Keller is committed to delivering its solutions in a socially and environmentally conscious manner.

Over recent years reporting processes have improved and performance is generally encouraging.

The overall number of environmental incidents remained in line with those reported the previous year, with most incidents being minor hydraulic leaks. We have therefore been rolling out our improved equipment inspection process, using our site software prior to each shift commencing, in an effort to reduce the number of minor spills.

We continue to work on our preventative maintenance programmes to ensure that we address any issues before the event occurs. In addition, we ensure that secondary containment is in place for stored equipment and materials. We continually seek to improve our processes on site, specifically around job planning, to ensure that we identify, mitigate and control our risks and minimise our environmental impact. More details can be found in our biodiversity policy.

Whilst as subcontractors we have limited control on biodiversity on site, multiple business units continue to engage with local organisations and wildlife trusts to promote local biodiversity. Nonetheless, for our own operations on specific projects, we make use of dust suppression and baffling to minimise the impact of dust and noise on the local environment. We also typically use local material suppliers to support local businesses, reduce transport distances and reduce congestion around our sites. We are engaging with our trade associations to highlight upcoming legislation and best practices for the geotechnical sector.

Case study

Keller brings expertise to hospital project

Combining a range of geotechnical products and environmental innovation, Keller is helping create a new future for Norway’s leading cancer hospital.

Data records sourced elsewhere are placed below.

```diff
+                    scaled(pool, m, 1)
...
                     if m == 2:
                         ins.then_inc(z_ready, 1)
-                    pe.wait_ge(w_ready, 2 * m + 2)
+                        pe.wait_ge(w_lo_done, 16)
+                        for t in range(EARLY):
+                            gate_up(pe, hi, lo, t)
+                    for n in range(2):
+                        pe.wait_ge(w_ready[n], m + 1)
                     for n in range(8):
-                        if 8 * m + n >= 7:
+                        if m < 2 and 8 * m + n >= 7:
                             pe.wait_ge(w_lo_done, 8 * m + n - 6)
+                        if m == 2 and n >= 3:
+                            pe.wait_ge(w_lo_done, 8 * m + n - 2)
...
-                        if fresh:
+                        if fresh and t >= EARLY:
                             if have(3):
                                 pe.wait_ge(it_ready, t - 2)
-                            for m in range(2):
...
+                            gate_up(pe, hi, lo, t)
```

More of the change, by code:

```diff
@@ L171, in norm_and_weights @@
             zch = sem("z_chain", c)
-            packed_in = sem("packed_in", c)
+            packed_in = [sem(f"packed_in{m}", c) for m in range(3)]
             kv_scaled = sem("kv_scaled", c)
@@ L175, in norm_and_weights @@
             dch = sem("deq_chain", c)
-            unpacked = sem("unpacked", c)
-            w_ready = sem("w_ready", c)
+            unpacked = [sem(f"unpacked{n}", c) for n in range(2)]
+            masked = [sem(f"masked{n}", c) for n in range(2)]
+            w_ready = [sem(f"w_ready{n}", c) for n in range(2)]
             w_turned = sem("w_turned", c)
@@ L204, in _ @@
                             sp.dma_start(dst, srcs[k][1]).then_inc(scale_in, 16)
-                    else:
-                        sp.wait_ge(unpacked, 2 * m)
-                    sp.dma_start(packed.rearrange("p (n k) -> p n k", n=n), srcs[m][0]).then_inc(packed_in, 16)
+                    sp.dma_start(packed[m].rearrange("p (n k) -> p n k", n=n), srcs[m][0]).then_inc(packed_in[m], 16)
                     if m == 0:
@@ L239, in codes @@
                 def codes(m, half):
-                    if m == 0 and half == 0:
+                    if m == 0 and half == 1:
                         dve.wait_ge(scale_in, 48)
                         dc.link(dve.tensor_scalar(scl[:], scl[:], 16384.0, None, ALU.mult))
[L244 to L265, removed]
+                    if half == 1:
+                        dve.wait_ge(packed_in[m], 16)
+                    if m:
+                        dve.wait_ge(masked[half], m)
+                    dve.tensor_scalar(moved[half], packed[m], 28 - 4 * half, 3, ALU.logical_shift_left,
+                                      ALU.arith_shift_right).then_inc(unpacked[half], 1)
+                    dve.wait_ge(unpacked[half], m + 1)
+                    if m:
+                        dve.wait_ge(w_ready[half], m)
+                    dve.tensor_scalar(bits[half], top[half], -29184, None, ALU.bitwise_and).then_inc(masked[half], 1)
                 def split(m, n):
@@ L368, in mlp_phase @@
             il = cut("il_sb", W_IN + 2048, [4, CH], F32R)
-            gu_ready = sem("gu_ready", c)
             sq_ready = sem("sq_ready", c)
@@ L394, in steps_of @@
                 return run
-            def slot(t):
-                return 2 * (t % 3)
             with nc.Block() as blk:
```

Keller tackling pollution at Radiumhospitalet

The Radiumhospitalet in Oslo is undergoing a major transformation, replacing outdated buildings with a state-of-the-art treatment centre. Keller’s foundation solution combined bored piles with a jet grout seal, and anchors.

A back-flow treatment plant for jet grouting was also included. This filters the water in the spoil, which can then be reused, reducing the amount of spoil sent to landfill. To avoid overconsumption of the concrete caused by the soft clays, the ground was pre-stabilised using deep soil mixing.

Noise reduction was a priority on the live hospital site. Keller mitigated this through reverse circulation drilling. This involved water-powered, rather than air-powered, machinery, which is quieter, and also reduces vibration and the risk of settlement.

The government was looking for a quality solution, but also one that considered the environment. We were able to design a complete solution that reduced risk, noise and waste, and worked in difficult  and low-headroom areas.”